The utility cyclist wrote:What is the kill ratio for people on bikes from back then to now? When you look at peak cycling it dwarfs what we have now, even when I was starting to get into cycling on the roads in the mid 80s it was still massively popular in my home city for commuting, 22% when the national average was 7%, now only circa 1%!
I too felt a lot safer as a mid teen cycling on the roads and like many others cycled on major trunk roads without any problem, when I first started commuting I was 17, 4.5 miles from home through the heart of a major industrial area to the city centre with lots of HGVs at peak time and still today I feel far less safe with far fewer larger vehicles to contend with, I do the same route from my folks on when I visit and 30+ years later it feels horrible.
Despite the numbers of deaths coming down substantially I don't feel this is on any way related to driving standard or courtesy, a combination of improvements in medical treatment at the scene and afterwards plus obvious improvements in the last 20-25 years of cars, plus indeed the lower levels of cycling as a % traffic, it certainly isn't a function of how the roads are policed nor the judicial system.
And yet the government, and others, tells us that the roads are getting safer and safer, and justify this with the dwindling number of deaths on the road.
There seems to be a gulf between this claim and people's feelings about cycling on the roads. If the roads really are safer, how come so many people feel less safe, cyclists and non-cyclists alike?
This paradox needs resolving.
My feeling is that the roads designed for stress free, rapid motoring make cycling more difficult to do safely. High speed roundabouts and slip roads for instance, push cyclists into manoeuvres not in the H.C., unless they are skilled, fast and on full red alert.

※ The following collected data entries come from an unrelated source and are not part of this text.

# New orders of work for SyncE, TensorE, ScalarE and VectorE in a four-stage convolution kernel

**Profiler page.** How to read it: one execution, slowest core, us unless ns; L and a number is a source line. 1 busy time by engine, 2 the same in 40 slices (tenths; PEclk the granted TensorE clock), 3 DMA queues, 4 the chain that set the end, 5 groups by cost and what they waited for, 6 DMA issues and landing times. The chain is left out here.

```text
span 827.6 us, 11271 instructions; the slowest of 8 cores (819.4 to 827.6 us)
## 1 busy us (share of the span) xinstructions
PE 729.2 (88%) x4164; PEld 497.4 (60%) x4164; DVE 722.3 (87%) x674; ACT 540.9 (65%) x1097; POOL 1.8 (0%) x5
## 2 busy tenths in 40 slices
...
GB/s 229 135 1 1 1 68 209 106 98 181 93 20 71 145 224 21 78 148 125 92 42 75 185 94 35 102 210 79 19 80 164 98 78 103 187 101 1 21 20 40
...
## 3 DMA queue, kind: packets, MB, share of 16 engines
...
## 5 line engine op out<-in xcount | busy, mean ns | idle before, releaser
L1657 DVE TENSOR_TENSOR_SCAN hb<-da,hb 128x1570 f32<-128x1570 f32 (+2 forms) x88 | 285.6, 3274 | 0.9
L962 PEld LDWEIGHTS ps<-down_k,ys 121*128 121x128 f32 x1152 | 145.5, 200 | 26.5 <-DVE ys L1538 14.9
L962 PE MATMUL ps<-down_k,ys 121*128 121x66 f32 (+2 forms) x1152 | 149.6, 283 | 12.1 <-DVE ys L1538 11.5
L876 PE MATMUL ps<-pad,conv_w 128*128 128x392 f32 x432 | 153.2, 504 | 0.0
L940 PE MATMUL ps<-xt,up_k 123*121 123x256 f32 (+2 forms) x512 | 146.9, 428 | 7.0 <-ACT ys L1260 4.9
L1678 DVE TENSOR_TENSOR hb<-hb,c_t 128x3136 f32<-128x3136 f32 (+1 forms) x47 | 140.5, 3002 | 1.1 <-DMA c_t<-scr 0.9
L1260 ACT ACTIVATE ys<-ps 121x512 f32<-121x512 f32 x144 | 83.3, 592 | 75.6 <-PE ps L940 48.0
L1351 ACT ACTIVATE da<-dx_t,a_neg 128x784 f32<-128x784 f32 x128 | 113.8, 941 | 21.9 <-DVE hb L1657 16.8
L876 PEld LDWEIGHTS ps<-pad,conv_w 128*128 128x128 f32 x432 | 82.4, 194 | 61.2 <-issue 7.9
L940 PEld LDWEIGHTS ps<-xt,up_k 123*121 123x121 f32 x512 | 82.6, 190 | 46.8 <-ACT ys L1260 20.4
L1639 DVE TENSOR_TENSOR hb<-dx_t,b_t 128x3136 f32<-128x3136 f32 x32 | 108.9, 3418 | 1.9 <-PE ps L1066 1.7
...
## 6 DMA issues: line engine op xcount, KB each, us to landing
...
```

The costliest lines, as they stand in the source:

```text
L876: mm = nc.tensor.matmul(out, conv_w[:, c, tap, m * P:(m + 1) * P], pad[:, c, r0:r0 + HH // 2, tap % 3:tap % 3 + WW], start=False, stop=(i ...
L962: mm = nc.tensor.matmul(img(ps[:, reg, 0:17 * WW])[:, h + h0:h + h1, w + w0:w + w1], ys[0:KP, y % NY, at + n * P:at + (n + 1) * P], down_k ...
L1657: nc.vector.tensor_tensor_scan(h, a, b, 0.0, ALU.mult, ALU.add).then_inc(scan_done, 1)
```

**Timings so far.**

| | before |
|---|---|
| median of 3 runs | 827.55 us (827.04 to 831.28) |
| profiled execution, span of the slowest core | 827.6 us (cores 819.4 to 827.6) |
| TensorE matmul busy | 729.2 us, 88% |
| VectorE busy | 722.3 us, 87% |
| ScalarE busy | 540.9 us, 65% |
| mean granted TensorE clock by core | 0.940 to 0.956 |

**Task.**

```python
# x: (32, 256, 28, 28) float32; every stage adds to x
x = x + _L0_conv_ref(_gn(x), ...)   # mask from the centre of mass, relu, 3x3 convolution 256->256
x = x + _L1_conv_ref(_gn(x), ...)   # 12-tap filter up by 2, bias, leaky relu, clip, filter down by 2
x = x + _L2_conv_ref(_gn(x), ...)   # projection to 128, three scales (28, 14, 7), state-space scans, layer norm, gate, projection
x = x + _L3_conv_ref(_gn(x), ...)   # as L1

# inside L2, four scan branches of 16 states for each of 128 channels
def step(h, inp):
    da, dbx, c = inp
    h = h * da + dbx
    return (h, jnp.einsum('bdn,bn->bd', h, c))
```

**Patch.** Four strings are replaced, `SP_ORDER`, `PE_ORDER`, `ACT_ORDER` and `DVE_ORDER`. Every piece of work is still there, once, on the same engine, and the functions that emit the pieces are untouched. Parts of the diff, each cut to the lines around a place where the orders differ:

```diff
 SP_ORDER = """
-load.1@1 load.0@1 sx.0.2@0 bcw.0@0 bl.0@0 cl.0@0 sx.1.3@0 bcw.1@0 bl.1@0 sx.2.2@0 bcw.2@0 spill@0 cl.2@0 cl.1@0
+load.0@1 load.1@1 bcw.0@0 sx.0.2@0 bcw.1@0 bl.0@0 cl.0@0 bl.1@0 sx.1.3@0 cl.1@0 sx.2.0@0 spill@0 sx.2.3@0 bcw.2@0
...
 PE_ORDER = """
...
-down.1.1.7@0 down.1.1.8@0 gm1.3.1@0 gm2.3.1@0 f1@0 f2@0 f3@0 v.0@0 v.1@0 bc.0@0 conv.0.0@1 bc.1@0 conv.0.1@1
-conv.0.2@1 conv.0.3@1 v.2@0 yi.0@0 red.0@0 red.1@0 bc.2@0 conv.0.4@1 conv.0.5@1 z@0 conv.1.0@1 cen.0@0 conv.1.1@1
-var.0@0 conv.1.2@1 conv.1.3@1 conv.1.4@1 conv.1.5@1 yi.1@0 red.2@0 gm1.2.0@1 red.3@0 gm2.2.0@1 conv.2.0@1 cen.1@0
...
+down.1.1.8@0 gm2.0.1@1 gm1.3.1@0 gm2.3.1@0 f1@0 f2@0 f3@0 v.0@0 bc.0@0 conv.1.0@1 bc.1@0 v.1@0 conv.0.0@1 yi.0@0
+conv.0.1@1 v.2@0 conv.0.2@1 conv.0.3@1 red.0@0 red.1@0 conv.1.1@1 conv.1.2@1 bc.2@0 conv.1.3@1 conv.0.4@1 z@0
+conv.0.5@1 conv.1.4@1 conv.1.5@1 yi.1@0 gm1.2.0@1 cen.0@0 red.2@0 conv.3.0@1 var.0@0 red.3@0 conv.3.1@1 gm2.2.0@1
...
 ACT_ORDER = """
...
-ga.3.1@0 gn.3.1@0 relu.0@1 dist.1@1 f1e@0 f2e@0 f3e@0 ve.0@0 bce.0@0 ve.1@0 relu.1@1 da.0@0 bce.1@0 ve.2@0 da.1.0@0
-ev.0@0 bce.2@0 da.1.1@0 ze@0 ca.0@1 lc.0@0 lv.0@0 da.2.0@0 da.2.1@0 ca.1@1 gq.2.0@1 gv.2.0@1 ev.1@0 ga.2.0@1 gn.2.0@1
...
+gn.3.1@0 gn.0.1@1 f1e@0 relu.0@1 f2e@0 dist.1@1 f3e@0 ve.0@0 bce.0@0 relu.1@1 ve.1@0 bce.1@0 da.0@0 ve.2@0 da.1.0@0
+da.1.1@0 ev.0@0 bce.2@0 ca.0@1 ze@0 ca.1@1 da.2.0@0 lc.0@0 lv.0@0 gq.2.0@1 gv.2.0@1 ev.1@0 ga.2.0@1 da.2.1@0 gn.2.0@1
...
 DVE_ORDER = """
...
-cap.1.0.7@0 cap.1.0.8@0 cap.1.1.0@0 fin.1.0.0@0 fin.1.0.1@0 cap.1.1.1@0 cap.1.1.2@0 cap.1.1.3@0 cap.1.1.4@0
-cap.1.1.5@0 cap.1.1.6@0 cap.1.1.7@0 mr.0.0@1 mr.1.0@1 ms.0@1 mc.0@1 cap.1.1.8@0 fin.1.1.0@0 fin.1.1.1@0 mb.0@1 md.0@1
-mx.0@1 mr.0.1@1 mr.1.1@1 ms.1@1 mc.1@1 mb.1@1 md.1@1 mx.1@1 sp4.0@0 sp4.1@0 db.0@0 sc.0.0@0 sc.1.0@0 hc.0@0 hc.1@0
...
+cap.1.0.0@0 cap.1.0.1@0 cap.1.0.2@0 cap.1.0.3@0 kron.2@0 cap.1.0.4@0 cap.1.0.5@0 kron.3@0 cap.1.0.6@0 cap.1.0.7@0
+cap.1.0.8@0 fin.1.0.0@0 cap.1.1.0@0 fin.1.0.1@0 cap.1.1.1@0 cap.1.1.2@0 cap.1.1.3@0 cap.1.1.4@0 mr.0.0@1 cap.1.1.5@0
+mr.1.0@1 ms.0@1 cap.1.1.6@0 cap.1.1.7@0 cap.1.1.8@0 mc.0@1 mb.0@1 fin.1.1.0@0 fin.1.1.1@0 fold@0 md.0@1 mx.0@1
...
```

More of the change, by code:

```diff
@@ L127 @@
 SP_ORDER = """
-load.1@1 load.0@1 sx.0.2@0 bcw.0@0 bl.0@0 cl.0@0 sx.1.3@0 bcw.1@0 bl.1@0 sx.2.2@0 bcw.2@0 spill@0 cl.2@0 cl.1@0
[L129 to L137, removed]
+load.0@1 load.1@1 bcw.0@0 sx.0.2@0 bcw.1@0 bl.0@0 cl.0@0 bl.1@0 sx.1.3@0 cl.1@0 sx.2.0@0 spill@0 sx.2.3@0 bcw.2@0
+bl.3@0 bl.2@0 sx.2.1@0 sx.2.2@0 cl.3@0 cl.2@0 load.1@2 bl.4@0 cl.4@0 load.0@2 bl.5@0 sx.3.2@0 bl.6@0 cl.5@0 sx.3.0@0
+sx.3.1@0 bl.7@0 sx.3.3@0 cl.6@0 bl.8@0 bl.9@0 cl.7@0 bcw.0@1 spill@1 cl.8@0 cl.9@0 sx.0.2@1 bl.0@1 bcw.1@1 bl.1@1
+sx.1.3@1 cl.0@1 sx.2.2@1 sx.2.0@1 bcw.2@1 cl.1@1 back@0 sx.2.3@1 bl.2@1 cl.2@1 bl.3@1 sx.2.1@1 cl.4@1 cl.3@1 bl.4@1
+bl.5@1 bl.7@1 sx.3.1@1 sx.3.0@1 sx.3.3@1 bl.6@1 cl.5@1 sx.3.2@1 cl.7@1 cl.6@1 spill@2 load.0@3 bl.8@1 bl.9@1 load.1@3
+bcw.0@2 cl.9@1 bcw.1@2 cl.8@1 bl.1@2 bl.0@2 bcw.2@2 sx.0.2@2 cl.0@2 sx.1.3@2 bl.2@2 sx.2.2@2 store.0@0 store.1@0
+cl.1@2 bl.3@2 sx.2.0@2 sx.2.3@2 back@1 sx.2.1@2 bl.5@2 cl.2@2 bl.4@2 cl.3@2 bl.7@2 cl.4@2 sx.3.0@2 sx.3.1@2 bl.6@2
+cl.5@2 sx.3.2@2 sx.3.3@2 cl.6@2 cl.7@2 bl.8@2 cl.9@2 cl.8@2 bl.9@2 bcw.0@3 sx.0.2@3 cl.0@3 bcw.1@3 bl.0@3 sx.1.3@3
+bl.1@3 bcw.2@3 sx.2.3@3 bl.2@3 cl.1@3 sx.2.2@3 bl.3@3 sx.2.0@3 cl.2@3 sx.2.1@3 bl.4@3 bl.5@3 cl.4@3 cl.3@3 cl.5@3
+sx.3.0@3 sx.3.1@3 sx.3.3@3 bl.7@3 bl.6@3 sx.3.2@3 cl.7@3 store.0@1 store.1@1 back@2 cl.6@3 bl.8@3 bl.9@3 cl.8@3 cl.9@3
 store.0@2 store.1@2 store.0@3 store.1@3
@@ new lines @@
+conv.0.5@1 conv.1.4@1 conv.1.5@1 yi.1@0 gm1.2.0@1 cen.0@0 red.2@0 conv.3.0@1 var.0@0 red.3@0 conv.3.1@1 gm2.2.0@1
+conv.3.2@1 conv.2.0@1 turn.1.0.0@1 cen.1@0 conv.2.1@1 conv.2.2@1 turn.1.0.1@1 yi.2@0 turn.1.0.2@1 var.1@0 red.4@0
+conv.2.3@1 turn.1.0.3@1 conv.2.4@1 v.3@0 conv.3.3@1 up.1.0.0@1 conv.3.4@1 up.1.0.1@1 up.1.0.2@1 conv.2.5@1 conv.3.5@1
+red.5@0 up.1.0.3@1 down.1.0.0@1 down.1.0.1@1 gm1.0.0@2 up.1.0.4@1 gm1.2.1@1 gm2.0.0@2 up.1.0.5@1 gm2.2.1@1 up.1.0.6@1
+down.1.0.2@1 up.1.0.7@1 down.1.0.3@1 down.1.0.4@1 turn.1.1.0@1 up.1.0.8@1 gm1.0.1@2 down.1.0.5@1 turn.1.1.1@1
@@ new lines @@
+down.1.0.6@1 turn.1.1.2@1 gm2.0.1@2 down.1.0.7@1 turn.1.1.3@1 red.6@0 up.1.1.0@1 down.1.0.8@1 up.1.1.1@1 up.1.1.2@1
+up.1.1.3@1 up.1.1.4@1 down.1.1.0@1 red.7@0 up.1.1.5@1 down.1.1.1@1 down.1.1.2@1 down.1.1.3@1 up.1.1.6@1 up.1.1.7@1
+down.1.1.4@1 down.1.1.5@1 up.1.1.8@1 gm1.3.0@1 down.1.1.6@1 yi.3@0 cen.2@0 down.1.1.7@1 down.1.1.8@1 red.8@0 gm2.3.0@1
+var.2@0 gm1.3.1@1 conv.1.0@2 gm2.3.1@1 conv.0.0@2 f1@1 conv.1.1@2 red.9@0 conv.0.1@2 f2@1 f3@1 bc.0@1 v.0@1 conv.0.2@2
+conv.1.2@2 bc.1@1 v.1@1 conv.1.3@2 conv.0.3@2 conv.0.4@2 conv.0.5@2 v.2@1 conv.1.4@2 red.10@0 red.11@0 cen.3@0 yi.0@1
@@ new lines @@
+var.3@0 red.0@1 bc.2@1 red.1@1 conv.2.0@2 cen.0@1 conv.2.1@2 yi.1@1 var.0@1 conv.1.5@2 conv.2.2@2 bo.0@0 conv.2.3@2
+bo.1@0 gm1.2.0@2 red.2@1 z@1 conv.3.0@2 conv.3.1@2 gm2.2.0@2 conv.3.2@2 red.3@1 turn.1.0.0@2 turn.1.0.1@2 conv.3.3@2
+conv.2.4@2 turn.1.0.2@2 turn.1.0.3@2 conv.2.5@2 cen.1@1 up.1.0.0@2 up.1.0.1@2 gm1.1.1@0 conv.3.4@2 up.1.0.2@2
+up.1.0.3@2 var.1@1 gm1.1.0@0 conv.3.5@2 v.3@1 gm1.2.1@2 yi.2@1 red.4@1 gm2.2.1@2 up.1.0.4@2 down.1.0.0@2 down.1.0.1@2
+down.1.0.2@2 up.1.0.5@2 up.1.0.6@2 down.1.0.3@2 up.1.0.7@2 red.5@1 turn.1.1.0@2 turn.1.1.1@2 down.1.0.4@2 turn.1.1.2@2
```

We are being designed off the road.
Motorists are led to drive in a fashion which works well amongst other motor traffic. They can move swiftly, with the vehicles around them behaving in a familiar, understood pattern, a pattern in accord with the characteristics of motor vehicles.
We are grit in this smooth functioning mill. We necessarily move differently, and unpredictably. They often resent having to drive differently around us, and see the tactics we use as deviant. We feel this, we feel that we are trying to adapt to a road environment which does not really have a place for us. This does not feel very secure.
I still use the Cycling Proficiency techniques I was taught in primary school, or rather I use techniques developed from them, and from the belief I was taught, that those techniques gave me a place on the road and should keep me safe.